It's toxic, unhealthy and needs to be talked about.

Or, if you are as unhappy as you have been since the days you joined sf and complained about lack of sex, find a different partner. End it, move on, finish the nonsense, stop making excuses and just go.

Relationships end for far less than a dead bedroom, which yours has been for years.
My bedroom hasn't been dead for years....?
I dont know where you got that impression, Ive often reported ebbs and flows in our sex life. Ive come to the temporary conclusion with other issues out of the way, that valid health issues, and mutual lack of opportunity/privacy necessitate compromise. We've had the talks. Ive gotten a chance to explain my frustrations, she, her fears. We've been in a good place henceforth, sure Id love more sex, but my dissatisfaction isn't with her it's for the situation out of either of our respective controls.
She's working with doctors, and despite my physical frustrations, I play my part in supporting her and keeping the sexual pressure off of her.

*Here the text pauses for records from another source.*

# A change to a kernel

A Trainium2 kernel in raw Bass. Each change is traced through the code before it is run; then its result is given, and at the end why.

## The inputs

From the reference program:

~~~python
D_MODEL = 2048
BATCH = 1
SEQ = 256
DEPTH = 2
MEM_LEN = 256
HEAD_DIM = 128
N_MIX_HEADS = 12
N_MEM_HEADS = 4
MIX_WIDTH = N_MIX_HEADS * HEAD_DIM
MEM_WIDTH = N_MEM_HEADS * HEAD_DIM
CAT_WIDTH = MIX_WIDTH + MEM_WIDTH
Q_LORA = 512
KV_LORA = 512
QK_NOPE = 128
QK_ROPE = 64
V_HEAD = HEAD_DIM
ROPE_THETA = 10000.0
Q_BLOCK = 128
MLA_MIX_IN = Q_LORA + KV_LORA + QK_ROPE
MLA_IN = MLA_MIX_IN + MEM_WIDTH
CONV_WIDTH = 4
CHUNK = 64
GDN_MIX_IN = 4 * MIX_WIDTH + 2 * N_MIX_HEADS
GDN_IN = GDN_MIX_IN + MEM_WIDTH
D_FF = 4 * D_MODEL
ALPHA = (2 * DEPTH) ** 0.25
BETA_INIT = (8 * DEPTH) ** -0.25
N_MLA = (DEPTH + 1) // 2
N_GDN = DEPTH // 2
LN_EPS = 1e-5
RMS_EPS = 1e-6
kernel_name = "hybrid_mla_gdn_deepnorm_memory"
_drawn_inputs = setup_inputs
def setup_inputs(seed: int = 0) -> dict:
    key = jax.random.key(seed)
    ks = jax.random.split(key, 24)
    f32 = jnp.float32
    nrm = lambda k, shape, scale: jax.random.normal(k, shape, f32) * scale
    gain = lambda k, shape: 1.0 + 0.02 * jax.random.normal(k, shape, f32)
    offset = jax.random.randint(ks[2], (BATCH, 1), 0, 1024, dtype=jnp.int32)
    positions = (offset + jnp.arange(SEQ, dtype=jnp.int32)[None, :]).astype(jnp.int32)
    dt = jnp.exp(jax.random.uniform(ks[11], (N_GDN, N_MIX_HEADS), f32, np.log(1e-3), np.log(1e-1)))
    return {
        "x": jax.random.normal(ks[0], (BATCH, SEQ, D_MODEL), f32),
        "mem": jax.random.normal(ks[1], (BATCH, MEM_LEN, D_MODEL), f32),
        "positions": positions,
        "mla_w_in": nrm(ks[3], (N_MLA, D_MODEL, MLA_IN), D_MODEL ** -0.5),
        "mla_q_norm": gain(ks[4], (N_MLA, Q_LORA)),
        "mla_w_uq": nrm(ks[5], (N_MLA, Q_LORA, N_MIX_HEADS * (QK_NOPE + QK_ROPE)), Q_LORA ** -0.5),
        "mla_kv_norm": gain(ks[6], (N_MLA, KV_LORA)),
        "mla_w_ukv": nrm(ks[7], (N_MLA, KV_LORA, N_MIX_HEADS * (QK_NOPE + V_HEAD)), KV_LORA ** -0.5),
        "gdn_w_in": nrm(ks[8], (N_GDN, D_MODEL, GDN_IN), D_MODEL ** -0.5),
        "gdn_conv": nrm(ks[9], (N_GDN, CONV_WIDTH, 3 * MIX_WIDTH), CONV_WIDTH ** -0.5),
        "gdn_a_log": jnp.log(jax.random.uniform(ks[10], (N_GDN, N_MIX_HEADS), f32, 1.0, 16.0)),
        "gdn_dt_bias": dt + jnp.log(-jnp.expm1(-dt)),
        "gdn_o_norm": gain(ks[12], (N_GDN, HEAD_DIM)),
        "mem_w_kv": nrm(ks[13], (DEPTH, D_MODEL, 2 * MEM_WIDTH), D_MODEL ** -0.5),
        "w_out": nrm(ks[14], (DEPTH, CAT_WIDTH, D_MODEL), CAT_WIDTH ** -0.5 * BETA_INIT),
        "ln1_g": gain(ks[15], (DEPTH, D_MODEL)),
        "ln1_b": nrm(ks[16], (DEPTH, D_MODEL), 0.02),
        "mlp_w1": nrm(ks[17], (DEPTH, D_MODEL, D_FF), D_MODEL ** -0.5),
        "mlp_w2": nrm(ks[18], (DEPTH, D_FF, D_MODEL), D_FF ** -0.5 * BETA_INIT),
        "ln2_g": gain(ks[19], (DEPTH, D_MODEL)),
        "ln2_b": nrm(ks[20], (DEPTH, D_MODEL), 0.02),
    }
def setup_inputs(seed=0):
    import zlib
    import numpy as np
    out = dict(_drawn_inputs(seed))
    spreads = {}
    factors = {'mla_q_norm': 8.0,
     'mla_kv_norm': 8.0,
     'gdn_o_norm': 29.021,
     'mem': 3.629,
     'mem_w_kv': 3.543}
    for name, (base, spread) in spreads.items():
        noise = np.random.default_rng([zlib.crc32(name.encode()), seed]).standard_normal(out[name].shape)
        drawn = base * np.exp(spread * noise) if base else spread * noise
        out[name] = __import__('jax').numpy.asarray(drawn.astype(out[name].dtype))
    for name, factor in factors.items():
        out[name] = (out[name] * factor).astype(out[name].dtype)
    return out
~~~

Had we just been going along and I wasnt paying attention during our normal 3-3.5wk cycle there wouldnt be a thread to post. Honestly with knowledge of available opportunity/privacy and health issues involved, though not explicitly satisfied, I can suck it up like an adult.
Having posted so much, I figured this process was made known, but knowing there was some private conversations involved perhaps that wasnt made clear...or people are cherry picking what they will of my posts...either way TL; DR Dissatisfaction is a reality of adult life, the current sexual frequency wasnt the issue but context.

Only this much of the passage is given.